• [What to work on] Work through the entries below and report how many lines include "ScalarE". The number alone is the answer.

[Collection entries]

»»

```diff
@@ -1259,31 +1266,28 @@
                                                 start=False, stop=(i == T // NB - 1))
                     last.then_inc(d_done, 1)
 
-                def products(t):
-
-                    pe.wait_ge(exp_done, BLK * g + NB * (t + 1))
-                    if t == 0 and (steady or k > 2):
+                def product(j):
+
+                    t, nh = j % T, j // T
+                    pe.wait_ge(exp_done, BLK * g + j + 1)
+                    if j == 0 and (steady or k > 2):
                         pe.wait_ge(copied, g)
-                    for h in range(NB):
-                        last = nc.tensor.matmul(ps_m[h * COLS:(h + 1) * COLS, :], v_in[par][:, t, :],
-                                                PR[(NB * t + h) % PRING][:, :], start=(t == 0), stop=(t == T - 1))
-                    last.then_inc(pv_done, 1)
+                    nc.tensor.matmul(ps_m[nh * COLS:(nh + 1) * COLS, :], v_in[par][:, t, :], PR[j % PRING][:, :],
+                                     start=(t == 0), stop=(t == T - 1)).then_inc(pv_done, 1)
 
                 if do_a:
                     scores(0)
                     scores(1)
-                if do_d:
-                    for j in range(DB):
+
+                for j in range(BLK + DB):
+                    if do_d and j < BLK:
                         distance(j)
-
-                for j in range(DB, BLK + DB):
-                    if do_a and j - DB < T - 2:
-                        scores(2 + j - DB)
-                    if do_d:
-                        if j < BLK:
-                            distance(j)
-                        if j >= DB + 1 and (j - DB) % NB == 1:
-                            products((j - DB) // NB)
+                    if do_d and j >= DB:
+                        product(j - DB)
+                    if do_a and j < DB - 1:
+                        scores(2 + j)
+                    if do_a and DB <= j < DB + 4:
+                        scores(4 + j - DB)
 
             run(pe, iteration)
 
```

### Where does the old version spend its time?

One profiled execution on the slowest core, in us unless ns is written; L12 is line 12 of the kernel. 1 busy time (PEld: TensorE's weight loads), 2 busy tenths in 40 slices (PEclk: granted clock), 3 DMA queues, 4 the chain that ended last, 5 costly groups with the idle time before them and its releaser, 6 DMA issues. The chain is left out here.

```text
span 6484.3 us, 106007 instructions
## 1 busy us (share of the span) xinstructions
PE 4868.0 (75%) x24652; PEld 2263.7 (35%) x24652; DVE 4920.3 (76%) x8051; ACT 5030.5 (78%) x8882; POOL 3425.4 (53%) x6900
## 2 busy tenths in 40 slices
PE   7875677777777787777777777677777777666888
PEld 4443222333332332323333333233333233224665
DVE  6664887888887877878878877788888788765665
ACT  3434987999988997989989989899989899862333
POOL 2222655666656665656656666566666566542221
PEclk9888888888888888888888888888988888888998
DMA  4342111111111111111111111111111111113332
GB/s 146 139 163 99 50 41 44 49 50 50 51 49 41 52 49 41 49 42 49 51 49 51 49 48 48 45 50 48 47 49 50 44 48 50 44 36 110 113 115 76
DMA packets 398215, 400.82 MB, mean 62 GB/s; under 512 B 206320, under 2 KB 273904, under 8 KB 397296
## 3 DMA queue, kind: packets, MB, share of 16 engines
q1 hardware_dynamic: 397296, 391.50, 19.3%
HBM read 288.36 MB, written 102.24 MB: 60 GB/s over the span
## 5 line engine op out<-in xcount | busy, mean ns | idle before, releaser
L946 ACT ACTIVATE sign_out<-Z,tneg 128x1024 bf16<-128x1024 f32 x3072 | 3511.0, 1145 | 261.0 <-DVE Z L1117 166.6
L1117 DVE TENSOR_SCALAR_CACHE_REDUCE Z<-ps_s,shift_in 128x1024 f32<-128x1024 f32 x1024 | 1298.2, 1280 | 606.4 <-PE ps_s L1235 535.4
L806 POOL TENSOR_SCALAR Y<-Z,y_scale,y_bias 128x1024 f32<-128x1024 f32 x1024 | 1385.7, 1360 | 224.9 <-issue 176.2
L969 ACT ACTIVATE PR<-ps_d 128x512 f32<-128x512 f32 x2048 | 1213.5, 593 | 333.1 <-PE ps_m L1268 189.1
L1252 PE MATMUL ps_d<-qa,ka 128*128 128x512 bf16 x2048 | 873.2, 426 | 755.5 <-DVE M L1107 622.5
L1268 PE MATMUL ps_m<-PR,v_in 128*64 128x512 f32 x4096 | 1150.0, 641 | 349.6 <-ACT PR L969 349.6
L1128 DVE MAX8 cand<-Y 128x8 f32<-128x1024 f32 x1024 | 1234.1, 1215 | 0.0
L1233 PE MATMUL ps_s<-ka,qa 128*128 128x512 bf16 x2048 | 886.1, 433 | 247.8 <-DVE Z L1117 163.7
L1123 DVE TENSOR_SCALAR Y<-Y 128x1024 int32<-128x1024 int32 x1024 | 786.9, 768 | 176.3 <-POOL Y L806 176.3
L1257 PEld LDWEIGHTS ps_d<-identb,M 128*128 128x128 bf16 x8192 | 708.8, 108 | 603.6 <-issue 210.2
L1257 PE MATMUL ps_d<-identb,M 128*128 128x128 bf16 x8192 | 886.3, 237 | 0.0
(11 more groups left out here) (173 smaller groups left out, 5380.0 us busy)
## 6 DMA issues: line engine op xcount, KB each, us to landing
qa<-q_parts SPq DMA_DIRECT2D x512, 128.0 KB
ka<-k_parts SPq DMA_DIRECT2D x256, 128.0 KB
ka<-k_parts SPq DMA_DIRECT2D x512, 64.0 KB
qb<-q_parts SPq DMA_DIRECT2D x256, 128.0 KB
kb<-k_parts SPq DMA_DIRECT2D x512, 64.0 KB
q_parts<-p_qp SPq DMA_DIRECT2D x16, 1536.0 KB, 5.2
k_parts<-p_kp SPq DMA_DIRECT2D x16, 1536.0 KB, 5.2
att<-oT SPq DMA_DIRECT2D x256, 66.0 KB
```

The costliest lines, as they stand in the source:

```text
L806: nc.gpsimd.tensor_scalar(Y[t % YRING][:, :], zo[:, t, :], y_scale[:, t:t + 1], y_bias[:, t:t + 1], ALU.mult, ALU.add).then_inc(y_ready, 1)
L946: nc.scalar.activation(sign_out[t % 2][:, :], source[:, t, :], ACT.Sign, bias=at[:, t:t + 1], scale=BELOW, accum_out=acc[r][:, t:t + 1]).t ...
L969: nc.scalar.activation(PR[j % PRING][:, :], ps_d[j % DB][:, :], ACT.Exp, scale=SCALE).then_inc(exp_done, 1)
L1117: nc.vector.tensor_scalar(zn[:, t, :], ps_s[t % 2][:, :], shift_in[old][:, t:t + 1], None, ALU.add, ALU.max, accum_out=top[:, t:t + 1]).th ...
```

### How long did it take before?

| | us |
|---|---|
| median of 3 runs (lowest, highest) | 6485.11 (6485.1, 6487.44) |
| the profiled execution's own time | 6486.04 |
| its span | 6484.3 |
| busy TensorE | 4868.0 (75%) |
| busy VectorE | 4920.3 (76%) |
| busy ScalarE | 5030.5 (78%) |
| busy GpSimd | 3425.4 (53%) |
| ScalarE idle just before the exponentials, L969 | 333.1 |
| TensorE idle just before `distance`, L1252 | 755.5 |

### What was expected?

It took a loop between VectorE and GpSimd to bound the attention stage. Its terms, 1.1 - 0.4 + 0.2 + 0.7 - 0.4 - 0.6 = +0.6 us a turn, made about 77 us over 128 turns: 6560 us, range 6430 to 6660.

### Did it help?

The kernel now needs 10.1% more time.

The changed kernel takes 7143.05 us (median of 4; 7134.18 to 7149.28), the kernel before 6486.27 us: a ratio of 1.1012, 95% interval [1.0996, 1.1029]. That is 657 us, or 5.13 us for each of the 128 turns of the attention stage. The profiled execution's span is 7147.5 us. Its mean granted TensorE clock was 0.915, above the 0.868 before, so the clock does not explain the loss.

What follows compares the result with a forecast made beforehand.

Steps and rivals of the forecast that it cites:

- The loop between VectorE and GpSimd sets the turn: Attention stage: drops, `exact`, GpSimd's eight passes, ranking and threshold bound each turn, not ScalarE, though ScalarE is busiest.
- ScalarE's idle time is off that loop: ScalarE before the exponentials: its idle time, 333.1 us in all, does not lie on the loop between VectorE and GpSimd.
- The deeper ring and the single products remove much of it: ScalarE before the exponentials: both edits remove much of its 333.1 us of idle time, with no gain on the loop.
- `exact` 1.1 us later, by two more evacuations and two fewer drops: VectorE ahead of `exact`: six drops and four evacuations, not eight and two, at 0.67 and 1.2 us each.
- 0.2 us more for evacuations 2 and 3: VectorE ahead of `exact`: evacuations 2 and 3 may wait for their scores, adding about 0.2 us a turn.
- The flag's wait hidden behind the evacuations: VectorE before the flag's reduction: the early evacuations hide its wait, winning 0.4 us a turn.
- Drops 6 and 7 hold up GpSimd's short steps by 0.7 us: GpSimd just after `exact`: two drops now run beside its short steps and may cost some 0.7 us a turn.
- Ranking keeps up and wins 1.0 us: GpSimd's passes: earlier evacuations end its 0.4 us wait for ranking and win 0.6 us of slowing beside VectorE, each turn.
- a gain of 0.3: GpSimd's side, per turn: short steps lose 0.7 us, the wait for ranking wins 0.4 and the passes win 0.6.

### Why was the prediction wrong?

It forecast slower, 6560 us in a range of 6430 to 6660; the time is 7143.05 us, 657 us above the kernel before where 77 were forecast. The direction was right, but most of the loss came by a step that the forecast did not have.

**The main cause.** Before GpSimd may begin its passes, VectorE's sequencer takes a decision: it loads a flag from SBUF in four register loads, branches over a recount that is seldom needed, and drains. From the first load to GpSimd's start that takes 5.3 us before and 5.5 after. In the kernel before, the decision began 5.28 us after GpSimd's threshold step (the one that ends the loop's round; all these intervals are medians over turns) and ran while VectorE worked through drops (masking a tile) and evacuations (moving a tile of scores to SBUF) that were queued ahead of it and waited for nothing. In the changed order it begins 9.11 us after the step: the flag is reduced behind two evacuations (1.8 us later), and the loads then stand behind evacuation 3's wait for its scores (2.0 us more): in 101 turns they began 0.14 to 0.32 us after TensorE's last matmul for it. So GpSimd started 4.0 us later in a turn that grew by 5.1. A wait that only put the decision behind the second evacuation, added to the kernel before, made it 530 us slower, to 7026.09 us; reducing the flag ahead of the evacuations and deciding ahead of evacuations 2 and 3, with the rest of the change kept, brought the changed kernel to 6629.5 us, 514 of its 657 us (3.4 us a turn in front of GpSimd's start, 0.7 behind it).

««

• [Your solution] 5